A companheira um dos jovens mortos menciona em depoimento registrado pelo MP que Cleverson, um dos mortos na Chacina, não era desconhecido de Thiago Leon, um dos policiais envolvidos. De acordo com o material produzido pelos promotores, ela relata que um ano antes da morte de seu companheiro, em março de 2021, policiais militares invadiram sua residência em busca de Cléverson e, após torturá-lo por algumas horas exigindo-lhe dinheiro, conduziram-no à Delegacia Territorial de Periperi.
Dos Crimes
O Grupo de Atuação Especial Operacional de Segurança Pública – GEOSP/MPE-BA indiciou os PMs envolvidos em dois crimes: homicídio qualificado e abuso de autoridade/adulteração da cena do crime; e individualizando as condutas em dois grupos distintos. O primeiro vinculado aos crimes de homicídio qualificado:
“verifica-se que o delito de homicídio sob comento, praticado pelos denunciados contra as vítimas Cléverson, Alexandre e Patrick foi cometido por motivo torpe, pelo fato de os policiais presumirem que todas as vítimas seriam criminosos da localidade de Gamboa de Baixo e que poderiam agir ofensivamente para matá-los, diante do desvalor de suas vidas, mesmo sem que houvesse qualquer reação armada ou resistência.”
Para Wagner Moreira, coordenador do Ideas Assessoria Popular, o GEOSP inova com a tese que qualifica o “motivo torpe ". “Explicitar, qualificar como torpe, a lógica do racismo estrutural que permite o genocidio em curso no país, demonstra que o Ministério Público baiano, não se mantem hermético a décadas de criticas e militância dos diversos setores do movimento negro”, aponta Wagner.

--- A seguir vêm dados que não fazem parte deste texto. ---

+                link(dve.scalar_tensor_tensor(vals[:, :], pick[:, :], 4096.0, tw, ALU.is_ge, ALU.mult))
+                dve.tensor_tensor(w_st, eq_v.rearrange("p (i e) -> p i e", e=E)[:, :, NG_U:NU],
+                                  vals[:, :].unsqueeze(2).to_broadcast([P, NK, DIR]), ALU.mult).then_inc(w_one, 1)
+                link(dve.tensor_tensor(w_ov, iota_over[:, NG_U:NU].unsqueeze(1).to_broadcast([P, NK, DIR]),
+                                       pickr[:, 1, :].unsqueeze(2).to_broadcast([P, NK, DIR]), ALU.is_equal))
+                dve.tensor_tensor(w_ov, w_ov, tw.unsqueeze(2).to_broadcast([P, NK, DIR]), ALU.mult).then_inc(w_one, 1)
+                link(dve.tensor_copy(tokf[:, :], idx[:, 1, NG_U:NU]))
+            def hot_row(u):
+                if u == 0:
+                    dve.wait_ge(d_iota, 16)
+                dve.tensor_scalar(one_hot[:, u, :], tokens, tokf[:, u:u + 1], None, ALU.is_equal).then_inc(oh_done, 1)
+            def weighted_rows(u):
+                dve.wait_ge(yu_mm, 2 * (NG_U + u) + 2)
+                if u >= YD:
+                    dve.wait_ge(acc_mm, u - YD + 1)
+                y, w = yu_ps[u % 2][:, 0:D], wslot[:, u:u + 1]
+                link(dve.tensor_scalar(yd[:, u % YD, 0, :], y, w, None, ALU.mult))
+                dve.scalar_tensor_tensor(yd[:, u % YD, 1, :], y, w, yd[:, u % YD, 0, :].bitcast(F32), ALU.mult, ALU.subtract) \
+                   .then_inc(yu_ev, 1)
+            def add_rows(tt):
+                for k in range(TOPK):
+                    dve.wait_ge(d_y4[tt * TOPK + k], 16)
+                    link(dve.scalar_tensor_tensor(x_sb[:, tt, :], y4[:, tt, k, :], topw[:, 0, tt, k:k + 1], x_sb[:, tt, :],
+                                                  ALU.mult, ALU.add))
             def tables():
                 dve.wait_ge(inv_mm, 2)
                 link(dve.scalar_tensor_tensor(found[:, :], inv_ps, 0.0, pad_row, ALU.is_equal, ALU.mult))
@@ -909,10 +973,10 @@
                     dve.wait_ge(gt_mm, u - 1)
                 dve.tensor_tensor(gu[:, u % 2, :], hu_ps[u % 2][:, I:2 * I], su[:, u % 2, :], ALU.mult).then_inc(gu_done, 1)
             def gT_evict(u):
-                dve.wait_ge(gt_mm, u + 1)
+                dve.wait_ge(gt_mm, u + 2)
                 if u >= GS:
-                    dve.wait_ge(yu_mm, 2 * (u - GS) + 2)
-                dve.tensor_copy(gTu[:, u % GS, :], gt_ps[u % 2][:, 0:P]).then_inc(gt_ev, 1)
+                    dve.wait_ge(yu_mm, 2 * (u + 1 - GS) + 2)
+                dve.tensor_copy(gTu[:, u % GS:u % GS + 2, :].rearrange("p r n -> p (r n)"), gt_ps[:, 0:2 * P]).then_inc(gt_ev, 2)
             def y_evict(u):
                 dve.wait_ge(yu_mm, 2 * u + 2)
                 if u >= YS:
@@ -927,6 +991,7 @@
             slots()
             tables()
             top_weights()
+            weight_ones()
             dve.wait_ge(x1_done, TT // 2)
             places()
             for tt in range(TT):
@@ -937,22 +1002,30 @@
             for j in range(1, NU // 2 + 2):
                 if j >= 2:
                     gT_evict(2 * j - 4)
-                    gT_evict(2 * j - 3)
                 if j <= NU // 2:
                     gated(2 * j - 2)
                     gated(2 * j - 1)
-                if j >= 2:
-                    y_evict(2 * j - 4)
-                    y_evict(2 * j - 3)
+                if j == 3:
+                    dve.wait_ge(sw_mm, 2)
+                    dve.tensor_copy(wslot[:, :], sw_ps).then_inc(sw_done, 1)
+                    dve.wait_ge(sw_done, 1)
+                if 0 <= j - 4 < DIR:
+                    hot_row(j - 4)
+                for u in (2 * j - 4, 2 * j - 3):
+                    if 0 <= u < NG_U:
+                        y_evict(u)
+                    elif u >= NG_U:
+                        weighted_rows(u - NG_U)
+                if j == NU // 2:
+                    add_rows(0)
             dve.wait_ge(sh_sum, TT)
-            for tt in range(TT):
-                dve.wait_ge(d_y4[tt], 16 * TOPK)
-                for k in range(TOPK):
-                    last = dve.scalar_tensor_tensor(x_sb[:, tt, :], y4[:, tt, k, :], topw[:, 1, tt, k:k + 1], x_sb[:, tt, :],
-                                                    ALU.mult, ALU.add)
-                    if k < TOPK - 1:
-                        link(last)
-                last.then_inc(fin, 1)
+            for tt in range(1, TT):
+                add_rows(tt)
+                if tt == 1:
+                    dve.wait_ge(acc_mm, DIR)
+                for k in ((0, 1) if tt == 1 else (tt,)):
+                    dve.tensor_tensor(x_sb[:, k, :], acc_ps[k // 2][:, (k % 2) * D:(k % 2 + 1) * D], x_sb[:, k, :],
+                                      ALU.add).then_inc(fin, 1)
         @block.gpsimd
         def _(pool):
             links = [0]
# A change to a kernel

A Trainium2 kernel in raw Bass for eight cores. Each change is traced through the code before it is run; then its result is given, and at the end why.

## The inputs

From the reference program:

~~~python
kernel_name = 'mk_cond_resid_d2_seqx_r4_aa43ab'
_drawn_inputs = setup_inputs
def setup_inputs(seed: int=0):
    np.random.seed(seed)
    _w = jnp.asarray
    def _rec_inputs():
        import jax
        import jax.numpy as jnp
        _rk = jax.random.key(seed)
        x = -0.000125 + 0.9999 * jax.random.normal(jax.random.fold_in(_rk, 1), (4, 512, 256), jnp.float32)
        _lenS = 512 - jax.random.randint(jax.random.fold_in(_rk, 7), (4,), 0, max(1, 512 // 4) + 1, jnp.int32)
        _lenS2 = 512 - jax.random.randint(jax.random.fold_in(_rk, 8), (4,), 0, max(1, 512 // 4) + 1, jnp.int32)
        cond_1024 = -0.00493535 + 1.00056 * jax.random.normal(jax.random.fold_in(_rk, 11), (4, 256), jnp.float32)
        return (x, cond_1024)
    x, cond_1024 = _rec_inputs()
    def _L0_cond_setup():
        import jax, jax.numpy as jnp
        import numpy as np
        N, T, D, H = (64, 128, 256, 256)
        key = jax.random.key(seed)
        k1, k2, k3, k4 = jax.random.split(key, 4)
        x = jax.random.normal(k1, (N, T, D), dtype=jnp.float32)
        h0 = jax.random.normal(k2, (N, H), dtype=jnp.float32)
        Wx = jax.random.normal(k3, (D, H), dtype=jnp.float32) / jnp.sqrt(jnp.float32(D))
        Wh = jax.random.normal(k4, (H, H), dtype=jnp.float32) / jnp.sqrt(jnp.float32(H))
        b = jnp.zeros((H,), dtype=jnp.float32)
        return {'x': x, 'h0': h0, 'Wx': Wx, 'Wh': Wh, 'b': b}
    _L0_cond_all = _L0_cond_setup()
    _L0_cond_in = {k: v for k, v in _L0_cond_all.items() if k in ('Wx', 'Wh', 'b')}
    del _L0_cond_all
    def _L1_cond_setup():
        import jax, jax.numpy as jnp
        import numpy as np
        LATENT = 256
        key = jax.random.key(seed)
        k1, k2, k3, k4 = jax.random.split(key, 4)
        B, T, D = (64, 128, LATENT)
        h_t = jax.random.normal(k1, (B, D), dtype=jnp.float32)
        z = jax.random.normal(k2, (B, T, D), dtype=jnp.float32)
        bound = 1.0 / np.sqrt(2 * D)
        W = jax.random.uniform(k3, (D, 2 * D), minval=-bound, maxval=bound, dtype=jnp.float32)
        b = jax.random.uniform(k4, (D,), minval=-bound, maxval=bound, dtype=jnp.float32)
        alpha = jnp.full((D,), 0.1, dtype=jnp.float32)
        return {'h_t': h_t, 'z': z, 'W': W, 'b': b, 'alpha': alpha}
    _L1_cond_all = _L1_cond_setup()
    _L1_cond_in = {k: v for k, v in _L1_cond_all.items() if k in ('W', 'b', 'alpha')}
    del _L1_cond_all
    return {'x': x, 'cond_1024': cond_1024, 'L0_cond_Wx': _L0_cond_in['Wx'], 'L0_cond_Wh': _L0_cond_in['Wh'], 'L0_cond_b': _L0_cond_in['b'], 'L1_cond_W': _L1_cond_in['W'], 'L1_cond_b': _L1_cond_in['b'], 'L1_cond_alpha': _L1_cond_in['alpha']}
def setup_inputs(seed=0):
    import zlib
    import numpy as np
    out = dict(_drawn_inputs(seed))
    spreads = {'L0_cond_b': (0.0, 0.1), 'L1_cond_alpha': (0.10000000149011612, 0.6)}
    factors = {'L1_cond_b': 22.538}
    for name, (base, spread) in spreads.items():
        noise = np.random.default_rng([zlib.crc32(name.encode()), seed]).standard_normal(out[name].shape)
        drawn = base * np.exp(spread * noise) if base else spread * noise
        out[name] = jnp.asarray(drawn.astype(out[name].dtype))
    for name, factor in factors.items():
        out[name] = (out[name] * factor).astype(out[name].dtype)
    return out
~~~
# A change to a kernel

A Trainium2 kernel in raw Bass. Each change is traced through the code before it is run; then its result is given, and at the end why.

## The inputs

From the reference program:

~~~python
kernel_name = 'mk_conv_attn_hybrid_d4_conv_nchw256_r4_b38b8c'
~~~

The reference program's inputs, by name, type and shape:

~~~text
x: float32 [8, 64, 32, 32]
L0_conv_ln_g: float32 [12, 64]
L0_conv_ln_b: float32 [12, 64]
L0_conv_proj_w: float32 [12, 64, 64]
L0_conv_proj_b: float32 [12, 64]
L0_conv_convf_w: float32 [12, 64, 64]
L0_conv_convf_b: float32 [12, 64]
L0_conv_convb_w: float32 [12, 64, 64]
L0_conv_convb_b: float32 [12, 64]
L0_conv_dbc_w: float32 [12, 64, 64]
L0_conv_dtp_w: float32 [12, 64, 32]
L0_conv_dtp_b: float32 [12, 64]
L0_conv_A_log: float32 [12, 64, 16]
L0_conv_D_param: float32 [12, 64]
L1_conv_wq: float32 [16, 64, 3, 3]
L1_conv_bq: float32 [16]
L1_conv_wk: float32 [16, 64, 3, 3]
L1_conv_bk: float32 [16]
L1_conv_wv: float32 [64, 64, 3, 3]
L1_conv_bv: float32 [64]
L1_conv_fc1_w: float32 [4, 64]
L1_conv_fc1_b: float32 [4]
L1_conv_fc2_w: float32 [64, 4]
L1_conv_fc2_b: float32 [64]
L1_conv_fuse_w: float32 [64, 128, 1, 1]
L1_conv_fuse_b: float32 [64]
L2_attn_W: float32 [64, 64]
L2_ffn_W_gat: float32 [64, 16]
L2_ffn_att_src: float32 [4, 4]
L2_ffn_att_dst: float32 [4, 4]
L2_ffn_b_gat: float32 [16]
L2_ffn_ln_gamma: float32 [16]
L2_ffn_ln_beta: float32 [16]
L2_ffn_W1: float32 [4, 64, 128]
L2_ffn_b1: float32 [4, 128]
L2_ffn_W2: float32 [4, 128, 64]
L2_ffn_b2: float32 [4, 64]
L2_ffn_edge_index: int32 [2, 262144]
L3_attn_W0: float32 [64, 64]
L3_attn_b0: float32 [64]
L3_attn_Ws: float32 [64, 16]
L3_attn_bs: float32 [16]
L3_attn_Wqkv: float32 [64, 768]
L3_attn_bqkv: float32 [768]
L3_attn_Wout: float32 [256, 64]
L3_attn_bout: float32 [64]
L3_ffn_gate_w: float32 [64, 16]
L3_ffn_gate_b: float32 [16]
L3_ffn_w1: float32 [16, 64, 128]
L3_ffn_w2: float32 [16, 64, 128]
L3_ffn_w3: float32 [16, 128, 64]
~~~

Essa motivação relaciona a prática criminosa ao território. Para Wagner, está “associando duas premissas: a de criminalização do território (‘presumirem que todas as vítimas seriam criminosos da localidade de Gamboa’) e o de racismo (‘ diante do desvalor de suas vidas’). No Brasil a lógica que autoriza o extermínio do ‘outro’ é o racismo estrutural. O corpo negro é visto como de hierarquia inferior, e com menos resguardo juridico/institucional. Não se imagina que ao matar um “corpo branco” no seu habitat natural (um bairro de classe média ou alta) que esse crime vai ficar sem investigação. Mas essa é a regra dos territórios negros em Salvador e no Brasil, como um todo.”, aponta.
O segundo crime vincula todos os quatro policiais, está previsto na Lei dos crimes de abuso de autoridade, vinculado a seu “Art. 23. Inovar artificiosamente, no curso de diligência, de investigação ou de processo, o estado de lugar, de coisa ou de pessoa, com o fim de eximir-se de responsabilidade ou de responsabilizar criminalmente (…)”.